Her red eyes focused again. “Would you like me to?”
“Yes. I don’t think the shop would be right without you visiting every once in a while,” Tabitha murmured fondly. “I think it likes you just as much as we do.”
Eri smiled, rubbing at her face again. “Your family’s always been very kind to me, Tab. And I appreciate it.”
“I haven’t forgotten how much you helped us, Eri.”
Her father had run into hard times, and her husband had died from disease. Jui had been little, only eight, when the gnoll and the goatfolk had taken her away—Tabitha screaming and trying to stop them. It was to motivate her father to pay his debts, they said, but her father had no way of doing so. Jui was lost.
Eri had heard them. She’d listened to the story and then, squeezing Tabitha briefly on the shoulder, had left. A week went by, and then Eri had returned—with a squirming Jui. Tabitha hadn’t asked too many questions. She’d just been grateful.
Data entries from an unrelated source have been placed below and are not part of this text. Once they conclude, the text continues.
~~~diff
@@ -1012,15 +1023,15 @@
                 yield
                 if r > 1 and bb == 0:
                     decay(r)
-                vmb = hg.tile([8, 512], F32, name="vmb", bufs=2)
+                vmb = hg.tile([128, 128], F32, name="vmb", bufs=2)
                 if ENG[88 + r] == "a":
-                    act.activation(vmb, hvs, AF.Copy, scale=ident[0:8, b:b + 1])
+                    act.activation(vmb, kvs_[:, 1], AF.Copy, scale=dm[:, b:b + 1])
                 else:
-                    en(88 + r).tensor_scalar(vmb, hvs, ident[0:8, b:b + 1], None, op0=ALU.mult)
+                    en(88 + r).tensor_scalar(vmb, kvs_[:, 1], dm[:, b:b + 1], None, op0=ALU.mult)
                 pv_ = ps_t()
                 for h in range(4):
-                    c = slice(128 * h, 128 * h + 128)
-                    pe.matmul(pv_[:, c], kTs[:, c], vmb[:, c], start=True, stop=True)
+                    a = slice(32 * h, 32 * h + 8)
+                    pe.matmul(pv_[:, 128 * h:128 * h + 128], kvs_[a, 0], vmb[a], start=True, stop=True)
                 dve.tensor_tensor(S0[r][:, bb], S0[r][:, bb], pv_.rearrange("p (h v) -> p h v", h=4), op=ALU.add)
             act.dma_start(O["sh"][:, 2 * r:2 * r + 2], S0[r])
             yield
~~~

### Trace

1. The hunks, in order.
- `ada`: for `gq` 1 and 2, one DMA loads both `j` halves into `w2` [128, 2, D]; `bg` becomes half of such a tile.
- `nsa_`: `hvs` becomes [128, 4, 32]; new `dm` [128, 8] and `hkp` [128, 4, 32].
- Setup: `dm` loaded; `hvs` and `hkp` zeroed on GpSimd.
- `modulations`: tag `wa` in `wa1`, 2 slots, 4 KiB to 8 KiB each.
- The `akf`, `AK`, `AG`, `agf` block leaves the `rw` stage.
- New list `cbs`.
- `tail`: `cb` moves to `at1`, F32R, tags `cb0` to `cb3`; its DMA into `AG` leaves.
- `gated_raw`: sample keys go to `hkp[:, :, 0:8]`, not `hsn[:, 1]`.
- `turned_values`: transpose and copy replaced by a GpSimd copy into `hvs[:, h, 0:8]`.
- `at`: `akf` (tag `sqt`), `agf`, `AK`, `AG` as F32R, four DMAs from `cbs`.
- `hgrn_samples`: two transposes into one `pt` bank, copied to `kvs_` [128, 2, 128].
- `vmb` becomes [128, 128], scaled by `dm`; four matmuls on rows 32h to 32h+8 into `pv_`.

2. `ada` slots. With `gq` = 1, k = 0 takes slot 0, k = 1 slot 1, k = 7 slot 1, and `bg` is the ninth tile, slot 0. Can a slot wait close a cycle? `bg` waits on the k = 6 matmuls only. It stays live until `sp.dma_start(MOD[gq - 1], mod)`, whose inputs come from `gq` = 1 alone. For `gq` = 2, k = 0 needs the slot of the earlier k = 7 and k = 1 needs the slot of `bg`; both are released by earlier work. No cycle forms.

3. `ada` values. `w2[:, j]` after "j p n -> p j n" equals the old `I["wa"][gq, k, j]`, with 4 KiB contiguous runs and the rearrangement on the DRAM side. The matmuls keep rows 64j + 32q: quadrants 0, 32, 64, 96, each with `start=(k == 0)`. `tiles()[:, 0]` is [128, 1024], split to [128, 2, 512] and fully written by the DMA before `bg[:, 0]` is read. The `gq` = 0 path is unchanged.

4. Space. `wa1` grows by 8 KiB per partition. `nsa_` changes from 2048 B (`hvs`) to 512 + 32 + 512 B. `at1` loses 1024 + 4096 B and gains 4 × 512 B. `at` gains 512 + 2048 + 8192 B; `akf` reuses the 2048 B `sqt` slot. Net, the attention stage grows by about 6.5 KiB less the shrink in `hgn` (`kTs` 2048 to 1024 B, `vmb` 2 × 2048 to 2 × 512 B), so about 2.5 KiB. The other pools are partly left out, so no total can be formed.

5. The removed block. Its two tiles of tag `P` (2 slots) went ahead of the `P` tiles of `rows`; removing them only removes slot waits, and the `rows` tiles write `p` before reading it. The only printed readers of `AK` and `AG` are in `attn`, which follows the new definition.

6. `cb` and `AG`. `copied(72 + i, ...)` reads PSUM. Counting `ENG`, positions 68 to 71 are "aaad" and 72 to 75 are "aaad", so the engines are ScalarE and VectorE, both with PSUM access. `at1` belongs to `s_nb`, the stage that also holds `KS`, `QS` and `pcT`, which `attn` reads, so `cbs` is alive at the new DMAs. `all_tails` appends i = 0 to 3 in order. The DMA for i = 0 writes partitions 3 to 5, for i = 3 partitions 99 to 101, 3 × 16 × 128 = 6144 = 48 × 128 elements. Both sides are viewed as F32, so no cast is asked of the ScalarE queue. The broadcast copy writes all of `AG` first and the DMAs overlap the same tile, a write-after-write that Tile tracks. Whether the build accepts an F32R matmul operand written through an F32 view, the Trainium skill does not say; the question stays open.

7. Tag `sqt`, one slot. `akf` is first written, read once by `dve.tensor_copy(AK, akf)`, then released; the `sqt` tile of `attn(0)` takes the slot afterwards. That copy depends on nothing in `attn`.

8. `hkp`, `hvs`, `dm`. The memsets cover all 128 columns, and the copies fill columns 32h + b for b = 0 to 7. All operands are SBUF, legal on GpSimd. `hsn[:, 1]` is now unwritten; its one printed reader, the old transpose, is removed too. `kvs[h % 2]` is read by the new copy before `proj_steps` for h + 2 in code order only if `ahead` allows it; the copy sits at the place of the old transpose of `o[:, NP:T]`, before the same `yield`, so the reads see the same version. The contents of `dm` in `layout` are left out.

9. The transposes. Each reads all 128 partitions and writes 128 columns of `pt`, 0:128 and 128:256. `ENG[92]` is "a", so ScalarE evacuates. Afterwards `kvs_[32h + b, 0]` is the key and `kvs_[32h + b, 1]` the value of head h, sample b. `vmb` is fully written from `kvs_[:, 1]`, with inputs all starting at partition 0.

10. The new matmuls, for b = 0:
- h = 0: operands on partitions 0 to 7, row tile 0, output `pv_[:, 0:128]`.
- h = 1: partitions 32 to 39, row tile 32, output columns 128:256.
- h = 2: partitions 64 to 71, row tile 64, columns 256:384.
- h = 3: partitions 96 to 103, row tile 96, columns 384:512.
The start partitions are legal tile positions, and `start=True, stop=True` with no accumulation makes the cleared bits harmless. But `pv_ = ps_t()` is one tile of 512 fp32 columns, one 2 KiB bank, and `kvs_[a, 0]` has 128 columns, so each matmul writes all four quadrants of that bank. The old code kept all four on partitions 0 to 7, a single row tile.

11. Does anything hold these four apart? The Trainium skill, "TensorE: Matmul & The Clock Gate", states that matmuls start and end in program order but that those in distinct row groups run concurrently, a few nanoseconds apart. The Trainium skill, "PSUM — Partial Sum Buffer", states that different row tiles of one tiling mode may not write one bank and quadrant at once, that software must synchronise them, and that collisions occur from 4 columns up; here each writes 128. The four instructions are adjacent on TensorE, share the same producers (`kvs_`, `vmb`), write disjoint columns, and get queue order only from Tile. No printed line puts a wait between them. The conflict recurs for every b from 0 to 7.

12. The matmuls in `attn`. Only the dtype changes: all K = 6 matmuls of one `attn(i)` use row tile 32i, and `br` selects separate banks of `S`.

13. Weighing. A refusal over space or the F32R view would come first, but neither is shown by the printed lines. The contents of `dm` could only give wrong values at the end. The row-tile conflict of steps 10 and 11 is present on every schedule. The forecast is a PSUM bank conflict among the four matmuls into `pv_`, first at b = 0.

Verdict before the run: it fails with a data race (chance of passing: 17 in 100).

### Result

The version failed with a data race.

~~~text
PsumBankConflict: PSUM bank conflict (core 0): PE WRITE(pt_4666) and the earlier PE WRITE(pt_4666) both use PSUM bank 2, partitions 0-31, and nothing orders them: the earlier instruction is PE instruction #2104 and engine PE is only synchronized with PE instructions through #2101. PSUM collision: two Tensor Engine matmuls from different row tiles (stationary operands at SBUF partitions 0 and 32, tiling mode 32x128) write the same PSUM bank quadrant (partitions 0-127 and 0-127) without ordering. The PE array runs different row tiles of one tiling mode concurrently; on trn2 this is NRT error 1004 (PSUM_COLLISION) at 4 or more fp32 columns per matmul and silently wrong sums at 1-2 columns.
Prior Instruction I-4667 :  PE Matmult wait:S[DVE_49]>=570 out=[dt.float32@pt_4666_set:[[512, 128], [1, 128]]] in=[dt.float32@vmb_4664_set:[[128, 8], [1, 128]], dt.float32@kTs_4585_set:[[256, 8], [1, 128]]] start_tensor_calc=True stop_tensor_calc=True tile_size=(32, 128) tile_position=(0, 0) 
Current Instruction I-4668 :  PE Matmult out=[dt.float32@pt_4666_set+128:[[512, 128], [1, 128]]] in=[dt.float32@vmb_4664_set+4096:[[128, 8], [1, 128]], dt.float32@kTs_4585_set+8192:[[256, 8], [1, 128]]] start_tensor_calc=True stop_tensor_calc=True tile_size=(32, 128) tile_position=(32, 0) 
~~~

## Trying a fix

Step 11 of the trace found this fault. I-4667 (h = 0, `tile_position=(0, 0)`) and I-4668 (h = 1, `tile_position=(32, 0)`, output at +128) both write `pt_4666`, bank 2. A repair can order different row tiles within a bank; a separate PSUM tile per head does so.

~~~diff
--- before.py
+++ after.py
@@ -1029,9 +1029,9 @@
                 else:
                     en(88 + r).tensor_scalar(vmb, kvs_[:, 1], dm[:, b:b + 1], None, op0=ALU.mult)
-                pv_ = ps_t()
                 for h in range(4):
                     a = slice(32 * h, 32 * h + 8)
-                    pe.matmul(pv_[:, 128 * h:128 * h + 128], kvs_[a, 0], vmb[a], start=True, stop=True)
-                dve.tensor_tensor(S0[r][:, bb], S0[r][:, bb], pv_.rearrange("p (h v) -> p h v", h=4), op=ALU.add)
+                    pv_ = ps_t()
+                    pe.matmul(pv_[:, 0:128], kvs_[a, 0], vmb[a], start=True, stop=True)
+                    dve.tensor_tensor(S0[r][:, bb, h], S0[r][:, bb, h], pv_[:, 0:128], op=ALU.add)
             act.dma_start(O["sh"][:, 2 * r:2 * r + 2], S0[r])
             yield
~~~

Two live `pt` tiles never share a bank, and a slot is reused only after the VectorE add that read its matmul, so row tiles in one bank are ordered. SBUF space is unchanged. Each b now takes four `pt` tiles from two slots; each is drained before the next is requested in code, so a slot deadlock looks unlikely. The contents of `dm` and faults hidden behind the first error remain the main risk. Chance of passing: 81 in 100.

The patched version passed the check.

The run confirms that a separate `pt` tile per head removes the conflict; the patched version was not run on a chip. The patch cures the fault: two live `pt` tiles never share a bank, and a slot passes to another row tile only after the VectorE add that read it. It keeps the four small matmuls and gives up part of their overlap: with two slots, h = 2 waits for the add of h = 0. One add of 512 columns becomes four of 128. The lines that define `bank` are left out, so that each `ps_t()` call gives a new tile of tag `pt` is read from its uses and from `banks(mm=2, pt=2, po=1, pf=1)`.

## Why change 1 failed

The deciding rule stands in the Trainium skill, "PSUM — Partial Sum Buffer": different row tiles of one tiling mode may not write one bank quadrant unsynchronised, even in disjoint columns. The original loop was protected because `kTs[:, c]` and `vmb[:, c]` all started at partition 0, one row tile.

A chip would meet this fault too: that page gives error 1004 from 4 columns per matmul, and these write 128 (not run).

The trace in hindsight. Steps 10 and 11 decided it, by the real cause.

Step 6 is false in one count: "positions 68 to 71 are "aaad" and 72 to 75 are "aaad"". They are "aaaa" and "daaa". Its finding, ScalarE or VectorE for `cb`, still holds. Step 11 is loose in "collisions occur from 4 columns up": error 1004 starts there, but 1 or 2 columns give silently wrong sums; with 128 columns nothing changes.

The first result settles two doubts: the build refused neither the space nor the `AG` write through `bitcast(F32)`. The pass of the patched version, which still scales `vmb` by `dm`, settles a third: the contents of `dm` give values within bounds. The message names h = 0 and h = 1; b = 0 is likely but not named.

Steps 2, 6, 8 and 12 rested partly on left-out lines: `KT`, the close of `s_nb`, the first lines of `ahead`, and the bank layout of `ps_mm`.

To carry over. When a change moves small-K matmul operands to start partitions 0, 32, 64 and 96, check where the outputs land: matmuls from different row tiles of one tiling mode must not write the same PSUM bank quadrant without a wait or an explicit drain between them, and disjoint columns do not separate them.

“I didn’t do much,” Eri said, with a shrug.
“You did enough.”
Eri stood up, the dusky light making her face look more grey than white. “I should be off again. Before nighttime. You don’t need that kind of trouble.”
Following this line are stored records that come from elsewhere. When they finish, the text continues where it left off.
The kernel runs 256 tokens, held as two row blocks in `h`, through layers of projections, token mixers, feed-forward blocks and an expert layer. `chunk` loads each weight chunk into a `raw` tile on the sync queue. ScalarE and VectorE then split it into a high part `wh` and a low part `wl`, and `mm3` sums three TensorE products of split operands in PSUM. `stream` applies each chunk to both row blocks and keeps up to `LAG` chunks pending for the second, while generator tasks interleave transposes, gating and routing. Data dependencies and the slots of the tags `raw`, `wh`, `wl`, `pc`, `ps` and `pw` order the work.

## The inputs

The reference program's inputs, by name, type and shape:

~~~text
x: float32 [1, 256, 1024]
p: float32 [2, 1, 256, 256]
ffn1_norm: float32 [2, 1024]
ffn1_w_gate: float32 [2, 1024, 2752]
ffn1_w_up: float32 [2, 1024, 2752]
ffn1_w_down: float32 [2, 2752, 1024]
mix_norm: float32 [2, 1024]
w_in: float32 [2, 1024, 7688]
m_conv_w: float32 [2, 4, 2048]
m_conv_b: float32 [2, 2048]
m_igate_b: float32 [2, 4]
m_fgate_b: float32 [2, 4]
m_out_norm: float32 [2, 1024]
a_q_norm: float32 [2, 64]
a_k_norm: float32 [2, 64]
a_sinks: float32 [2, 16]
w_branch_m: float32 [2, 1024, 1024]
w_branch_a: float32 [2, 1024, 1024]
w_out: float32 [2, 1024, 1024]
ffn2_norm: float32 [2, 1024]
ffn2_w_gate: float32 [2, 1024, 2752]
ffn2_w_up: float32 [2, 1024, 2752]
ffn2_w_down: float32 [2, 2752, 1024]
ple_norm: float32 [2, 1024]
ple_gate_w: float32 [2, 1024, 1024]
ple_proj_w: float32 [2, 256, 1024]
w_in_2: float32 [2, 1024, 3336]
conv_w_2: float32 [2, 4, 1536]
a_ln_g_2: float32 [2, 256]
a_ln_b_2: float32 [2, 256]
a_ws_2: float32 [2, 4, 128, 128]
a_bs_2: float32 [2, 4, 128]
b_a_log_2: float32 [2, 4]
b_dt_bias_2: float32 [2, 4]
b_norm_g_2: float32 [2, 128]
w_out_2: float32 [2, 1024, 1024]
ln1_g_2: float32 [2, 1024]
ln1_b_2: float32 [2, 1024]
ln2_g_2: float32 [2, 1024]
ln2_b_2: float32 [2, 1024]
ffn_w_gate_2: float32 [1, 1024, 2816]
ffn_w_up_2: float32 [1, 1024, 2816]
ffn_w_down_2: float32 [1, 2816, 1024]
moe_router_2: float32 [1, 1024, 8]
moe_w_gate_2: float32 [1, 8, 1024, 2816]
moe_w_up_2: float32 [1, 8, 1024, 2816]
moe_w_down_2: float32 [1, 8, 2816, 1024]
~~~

“Things still find you in the night?”
“Always,” she murmured, shrugging again. “I’m used to it now.”
Tabitha stood up—it took her longer—and crossed the room to give the taller woman a hug. “Take care of yourself, and come see me again. Sooner this time.”
“Yes, mother,” Eri chuckled teasingly.
“I wouldn’t want to be your mother. You’d scare me to death.” Tabitha patted her arm with a smile. “Goodnight.”
“Goodnight.”
Like a shadow filtering away from light, Eri was soon gone. Her steps padded near-silently down the street. Passers-by gave her a wide berth, as though they could sense the rather unique nature of her existence.
Tabitha closed the shop door, shivering.
How could one creature be so right, and yet so wrong?